- Tricephalous as depicted in Marvel Universe #4 (September 1998). Art by Mike Manley.

Publication information
- Publisher: Marvel Comics
- First appearance: Fantastic Four #1 (November 1961)
- Created by: Stan Lee Jack Kirby

In-story information
- Species: Deviant mutate
- Team affiliations: Deviants
- Abilities: Superhuman strength; Flight; Fire breath;

= Tricephalous (comics) =

Tricephalous is a fictional three-headed monster appearing in American comic books published by Marvel Comics.

==Publication history==
Tricephalous first appeared in Fantastic Four #1 and was created by Stan Lee and Jack Kirby.

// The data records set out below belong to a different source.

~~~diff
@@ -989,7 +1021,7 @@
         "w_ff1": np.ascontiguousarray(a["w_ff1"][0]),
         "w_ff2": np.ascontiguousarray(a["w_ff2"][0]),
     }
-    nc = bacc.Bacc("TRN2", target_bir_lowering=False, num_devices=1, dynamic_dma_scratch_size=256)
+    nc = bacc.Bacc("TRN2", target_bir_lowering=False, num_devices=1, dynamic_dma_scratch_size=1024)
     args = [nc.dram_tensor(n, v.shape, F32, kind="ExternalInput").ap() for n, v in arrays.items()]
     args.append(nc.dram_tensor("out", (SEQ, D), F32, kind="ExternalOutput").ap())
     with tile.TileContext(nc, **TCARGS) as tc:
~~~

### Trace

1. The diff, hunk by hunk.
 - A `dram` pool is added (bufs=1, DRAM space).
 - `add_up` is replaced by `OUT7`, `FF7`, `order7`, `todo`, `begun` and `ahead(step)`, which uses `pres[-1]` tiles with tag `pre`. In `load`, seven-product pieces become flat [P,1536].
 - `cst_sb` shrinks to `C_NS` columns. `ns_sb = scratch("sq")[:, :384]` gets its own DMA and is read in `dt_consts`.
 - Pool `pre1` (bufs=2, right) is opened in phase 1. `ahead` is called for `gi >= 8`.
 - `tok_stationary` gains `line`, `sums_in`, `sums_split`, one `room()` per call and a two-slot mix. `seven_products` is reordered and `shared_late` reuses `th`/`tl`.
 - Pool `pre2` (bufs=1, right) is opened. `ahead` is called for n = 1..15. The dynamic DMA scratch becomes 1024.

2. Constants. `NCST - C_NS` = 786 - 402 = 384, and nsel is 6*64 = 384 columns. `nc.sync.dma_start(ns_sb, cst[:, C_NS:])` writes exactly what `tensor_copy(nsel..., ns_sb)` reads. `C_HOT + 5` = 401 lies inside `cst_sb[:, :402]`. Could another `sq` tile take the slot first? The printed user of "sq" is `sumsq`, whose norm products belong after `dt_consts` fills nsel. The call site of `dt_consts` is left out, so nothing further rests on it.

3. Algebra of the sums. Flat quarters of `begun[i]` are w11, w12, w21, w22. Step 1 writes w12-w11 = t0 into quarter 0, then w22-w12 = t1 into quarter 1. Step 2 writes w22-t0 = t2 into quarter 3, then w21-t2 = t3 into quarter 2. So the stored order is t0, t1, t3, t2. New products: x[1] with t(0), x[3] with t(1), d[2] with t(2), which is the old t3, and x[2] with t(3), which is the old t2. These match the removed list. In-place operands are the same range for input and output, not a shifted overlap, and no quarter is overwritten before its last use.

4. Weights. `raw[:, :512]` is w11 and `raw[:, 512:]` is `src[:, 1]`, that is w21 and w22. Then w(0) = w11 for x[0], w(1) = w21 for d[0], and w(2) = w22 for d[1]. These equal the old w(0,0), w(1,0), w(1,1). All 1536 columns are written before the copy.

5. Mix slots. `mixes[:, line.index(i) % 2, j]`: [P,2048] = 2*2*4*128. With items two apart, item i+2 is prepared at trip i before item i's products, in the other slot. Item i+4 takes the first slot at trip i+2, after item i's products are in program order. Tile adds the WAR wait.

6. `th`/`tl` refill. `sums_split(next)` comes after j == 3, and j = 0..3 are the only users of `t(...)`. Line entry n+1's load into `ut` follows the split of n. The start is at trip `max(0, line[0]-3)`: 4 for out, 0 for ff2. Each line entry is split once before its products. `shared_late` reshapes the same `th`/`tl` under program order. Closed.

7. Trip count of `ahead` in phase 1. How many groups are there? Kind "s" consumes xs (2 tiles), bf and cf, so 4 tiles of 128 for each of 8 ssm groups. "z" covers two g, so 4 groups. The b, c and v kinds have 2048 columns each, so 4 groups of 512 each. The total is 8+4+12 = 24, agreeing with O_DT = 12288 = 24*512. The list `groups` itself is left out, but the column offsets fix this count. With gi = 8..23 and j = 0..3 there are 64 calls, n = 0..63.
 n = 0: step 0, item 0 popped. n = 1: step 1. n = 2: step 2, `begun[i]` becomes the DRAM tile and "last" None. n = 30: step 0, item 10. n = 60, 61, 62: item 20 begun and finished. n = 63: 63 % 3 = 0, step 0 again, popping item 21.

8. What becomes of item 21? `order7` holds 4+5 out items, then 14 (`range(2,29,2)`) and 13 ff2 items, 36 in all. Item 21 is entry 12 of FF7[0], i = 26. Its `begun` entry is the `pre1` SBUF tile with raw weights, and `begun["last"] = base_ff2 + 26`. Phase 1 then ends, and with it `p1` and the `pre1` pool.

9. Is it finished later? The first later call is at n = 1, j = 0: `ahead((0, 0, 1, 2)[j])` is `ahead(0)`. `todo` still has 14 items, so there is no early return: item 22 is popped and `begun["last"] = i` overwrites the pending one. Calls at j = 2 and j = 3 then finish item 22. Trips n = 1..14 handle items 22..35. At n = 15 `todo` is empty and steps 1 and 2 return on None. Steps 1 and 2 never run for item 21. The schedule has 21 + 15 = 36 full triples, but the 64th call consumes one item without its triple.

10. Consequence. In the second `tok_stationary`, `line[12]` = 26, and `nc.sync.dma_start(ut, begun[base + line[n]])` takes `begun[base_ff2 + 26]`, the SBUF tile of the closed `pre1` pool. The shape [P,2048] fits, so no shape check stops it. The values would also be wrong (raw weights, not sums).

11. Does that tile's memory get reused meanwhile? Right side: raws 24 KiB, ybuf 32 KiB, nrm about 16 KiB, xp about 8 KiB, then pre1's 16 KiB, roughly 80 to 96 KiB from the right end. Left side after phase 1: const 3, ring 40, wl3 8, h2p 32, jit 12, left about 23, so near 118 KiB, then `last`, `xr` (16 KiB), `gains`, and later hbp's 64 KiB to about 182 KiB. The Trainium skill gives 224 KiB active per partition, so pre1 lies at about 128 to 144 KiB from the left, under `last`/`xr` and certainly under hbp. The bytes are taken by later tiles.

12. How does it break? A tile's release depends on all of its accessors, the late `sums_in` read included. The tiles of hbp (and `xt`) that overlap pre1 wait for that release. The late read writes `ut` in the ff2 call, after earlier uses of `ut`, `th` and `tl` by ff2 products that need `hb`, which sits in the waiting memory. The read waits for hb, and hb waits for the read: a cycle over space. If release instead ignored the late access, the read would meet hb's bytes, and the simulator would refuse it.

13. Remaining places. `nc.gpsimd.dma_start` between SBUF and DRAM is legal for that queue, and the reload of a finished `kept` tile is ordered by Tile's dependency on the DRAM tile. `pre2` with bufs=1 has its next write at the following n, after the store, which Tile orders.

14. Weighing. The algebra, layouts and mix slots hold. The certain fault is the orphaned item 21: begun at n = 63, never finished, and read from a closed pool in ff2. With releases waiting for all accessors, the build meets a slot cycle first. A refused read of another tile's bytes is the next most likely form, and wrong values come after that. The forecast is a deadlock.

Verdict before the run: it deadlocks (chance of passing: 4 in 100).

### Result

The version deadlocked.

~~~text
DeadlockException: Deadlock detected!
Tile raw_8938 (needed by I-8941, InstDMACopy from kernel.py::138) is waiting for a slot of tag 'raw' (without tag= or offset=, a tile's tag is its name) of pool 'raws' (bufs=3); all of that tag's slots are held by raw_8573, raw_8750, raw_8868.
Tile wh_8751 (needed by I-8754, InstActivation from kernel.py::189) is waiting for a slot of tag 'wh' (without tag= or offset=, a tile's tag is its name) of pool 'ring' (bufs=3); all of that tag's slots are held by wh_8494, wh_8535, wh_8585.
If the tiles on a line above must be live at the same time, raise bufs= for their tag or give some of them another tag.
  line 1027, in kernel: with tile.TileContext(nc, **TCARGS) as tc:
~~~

==Fictional character biography==
Tricephalous is a three-headed creature who was created on Monster Island by the Deviants under the command of Kro. When Monster Island is attacked by Monster Hunters, Kro has Tricephalous attack while Kro escapes. Though much of Monster Island is destroyed, Tricephalous became a servant of the Mole Man.

When the Fantastic Four arrive on Monster Island, Tricephalous tries to stop them. However, it is caught off guard and defeated.

A Skrull named De'Lila arrives looking for the Inorganic Technodrome and takes over Tricephalous and the other monsters, causing them to go on a rampage. When De'Lila is defeated, Tricephalous and the other monsters return to Monster Island with the Punisher on their trail. However, he abandons the chase after seeing the Fantastic Four.

To prevent the Fantastic Four from preventing him in his plan to create a pocket dimension, Aron summons Mole Man, Giganto, and Tricephalous to fight them. Thing defeats Tricephalous by grabbing his necks and throwing him into Super-Skrull.

Mole Man later sends Tricephalous and the other monsters to attack Manhattan. The Fantastic Four halt their attack by using Pym Particles to shrink the monsters, causing them to retreat.

In The Immortal Hulk (2020), Roxxon acquires Tricephalous and uses it to wreak havoc in Arizona. However, Tricephalous is driven off by Rick Jones, who destroys its middle head. Tricephalous later appears in Fantastic Four (2024), where it is revealed to have regenerated its body.

==Powers and abilities==
Each of Tricephalous' three heads can spew fire from their mouths. The wings on its back enable it to fly.

==Other versions==
Tricephalous appears in JLA/Avengers #1.

==In other media==
Tricephalous appears in The Super Hero Squad Show, with vocal effects provided by Ted Biaselli.